* How to complete this task:
The lines below starting at the line containing "stats(x_sb, st1, mv1, b, var1)" and ending at the line containing "row_max(b + 1, 2" are to be repeated exactly, with both ends kept and nothing else added.

Dataset records:
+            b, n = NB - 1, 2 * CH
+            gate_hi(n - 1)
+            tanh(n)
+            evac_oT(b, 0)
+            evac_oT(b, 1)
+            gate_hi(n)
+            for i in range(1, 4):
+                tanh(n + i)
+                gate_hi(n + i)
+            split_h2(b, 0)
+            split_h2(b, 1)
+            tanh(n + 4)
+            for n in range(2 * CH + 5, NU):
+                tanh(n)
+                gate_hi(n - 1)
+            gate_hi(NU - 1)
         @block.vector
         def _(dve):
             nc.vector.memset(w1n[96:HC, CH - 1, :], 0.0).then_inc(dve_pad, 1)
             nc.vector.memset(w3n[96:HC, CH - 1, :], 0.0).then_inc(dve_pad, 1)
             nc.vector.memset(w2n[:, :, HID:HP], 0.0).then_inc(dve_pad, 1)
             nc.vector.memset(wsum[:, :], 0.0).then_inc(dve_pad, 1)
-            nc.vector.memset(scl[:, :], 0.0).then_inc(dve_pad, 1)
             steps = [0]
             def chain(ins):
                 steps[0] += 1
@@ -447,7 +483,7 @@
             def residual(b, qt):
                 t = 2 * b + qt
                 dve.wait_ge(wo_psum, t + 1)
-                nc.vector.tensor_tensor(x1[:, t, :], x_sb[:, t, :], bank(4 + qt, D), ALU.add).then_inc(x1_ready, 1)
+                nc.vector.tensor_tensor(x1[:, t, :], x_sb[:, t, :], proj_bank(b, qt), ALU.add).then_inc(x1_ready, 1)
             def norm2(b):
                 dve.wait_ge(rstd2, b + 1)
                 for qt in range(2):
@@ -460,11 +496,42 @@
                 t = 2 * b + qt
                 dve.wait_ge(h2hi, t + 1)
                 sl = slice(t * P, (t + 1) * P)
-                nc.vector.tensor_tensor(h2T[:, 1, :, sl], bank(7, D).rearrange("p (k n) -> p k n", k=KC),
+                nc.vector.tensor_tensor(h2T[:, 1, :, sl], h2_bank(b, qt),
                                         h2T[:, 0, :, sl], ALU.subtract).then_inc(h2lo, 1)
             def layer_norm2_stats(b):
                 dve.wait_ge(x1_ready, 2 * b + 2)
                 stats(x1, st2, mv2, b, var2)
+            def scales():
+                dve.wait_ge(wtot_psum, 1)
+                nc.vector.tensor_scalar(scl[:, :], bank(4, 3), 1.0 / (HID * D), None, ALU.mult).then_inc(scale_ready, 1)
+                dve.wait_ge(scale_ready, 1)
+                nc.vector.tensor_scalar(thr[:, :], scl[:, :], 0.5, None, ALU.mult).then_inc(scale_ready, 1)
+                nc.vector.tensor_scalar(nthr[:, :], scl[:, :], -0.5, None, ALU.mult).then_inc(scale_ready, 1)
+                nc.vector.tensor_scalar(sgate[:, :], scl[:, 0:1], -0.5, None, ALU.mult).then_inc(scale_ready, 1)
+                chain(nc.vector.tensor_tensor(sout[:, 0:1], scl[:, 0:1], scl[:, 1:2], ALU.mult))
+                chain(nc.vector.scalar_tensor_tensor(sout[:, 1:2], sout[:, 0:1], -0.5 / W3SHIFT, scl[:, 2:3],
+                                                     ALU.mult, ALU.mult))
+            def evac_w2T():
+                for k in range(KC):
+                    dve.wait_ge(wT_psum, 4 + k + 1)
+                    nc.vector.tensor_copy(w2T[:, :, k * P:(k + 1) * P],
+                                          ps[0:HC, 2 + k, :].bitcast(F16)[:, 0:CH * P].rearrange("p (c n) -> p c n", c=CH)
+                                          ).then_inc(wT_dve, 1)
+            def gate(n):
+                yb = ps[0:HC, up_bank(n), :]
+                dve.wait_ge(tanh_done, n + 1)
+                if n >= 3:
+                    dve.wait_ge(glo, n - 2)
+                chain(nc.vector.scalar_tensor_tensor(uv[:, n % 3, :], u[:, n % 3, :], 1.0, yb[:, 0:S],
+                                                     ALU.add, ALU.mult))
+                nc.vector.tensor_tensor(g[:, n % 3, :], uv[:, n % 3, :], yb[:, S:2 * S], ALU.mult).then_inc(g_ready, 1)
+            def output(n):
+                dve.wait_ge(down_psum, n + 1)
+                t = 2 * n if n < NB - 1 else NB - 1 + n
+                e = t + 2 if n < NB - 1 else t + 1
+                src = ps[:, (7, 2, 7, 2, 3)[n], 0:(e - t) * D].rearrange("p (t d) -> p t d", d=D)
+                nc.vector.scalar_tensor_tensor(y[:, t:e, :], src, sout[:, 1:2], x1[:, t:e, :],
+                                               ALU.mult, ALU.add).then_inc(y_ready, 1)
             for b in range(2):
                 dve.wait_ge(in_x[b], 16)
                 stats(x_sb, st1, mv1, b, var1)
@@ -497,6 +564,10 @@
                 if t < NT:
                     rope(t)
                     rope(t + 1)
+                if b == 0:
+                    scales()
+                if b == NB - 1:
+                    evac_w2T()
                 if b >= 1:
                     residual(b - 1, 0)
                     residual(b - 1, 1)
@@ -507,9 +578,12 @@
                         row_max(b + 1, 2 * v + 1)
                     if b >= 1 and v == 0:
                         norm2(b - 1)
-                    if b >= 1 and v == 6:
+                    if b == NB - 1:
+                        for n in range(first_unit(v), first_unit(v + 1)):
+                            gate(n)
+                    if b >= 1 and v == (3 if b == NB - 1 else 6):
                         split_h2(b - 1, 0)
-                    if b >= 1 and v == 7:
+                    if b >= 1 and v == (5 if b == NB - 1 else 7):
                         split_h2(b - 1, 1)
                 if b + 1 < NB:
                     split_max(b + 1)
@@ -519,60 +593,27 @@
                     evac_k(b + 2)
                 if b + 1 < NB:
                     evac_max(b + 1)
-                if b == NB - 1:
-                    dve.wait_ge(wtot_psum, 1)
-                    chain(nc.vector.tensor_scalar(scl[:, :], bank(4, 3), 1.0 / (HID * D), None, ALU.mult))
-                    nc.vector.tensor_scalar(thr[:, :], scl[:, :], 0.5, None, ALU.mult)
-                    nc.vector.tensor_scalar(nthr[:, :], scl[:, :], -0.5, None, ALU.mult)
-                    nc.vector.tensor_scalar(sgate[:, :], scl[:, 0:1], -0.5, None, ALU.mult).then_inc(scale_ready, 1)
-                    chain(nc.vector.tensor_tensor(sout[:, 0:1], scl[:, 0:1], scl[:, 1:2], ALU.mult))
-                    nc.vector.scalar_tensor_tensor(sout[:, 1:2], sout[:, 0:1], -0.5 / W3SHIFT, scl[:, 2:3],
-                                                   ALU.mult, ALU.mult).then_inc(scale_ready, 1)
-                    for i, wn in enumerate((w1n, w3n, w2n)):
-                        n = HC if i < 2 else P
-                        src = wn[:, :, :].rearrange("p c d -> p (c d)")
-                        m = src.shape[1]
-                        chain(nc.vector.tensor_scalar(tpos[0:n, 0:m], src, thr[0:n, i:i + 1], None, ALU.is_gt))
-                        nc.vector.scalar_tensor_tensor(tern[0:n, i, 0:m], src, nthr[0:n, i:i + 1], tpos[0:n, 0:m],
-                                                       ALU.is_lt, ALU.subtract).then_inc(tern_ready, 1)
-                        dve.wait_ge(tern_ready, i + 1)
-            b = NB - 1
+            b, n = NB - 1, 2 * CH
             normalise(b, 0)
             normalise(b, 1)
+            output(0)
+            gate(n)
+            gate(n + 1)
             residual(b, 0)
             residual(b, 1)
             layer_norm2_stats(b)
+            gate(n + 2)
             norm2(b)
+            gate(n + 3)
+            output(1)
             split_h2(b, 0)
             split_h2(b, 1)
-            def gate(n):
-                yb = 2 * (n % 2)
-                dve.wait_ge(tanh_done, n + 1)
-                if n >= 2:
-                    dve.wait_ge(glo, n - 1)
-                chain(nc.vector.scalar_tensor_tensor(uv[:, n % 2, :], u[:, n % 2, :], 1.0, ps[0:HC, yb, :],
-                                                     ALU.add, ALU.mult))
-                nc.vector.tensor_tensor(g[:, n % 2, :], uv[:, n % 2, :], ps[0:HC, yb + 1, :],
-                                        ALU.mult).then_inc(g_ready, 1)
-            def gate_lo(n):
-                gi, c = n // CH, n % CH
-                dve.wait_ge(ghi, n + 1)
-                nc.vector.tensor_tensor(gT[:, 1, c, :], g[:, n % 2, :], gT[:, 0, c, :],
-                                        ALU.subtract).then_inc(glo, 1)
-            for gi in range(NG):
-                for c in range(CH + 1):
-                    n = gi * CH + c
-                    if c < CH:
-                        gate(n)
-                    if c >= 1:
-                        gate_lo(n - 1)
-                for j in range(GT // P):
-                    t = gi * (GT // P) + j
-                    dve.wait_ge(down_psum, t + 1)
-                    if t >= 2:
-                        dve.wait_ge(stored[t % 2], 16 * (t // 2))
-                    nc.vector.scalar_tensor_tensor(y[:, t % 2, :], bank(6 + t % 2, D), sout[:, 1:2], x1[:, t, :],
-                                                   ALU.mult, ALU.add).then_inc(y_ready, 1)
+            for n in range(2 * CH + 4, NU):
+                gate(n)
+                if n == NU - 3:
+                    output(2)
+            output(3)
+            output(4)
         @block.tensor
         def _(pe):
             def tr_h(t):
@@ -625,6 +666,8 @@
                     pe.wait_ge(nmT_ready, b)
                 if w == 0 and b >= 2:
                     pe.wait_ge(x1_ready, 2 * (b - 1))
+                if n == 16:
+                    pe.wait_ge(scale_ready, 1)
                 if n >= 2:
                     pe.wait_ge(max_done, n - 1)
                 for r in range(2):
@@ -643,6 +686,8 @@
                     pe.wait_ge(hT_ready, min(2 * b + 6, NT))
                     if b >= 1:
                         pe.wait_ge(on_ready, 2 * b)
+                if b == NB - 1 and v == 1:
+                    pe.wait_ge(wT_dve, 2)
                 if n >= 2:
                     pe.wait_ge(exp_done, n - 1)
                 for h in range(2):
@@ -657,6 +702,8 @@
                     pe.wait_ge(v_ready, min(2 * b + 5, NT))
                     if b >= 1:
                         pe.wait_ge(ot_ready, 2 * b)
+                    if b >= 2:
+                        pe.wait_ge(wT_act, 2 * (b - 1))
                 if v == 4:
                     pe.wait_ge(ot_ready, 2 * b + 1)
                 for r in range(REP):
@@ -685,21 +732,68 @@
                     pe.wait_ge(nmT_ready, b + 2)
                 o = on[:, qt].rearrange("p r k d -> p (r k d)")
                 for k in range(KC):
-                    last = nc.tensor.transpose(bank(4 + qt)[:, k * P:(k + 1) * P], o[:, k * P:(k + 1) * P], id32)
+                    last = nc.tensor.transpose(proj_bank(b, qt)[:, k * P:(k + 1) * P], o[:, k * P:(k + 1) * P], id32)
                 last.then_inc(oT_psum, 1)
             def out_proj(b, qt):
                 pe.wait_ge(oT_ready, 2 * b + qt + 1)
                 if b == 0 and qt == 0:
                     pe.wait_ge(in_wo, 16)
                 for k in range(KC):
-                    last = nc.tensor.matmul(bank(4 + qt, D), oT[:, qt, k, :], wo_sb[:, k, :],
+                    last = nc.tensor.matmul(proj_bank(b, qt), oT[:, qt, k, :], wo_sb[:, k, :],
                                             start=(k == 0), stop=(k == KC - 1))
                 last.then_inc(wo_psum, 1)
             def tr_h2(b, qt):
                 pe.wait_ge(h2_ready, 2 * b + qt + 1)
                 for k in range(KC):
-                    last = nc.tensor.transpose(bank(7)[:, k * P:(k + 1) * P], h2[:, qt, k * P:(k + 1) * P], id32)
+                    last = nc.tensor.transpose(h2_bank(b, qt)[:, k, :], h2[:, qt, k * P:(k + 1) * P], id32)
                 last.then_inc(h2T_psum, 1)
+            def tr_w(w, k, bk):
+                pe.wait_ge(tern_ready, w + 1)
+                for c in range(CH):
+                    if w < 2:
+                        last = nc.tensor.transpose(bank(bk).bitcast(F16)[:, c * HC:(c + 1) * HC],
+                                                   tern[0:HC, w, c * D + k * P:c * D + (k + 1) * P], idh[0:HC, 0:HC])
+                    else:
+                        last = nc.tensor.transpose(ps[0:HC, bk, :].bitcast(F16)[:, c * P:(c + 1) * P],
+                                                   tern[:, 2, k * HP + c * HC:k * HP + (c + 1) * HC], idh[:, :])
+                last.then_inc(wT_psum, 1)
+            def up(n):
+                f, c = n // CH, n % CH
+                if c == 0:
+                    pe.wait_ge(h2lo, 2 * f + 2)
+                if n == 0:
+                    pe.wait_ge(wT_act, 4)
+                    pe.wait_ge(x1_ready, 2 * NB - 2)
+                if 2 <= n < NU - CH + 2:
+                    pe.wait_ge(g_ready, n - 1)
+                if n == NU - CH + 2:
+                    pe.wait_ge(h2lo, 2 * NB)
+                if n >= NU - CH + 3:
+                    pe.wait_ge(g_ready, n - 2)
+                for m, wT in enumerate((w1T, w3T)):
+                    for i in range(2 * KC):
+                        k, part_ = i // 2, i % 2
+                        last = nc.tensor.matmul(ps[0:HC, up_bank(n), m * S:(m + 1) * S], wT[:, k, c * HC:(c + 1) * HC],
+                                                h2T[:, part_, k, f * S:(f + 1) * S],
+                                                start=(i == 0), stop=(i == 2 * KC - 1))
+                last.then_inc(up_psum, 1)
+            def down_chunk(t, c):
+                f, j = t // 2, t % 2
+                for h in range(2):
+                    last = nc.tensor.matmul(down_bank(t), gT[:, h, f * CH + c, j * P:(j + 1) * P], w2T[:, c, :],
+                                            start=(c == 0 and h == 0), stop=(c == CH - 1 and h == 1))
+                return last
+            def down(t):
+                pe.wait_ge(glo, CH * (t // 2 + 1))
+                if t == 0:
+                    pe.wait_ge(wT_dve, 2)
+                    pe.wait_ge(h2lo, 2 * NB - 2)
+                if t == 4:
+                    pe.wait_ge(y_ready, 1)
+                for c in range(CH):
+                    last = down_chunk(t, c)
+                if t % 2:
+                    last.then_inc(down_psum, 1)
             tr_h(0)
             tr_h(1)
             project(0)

* Output of the task:
                 stats(x_sb, st1, mv1, b, var1)
@@ -497,6 +564,10 @@
                 if t < NT:
                     rope(t)
                     rope(t + 1)
+                if b == 0:
+                    scales()
+                if b == NB - 1:
+                    evac_w2T()
                 if b >= 1:
                     residual(b - 1, 0)
                     residual(b - 1, 1)
@@ -507,9 +578,12 @@
                         row_max(b + 1, 2 * v + 1)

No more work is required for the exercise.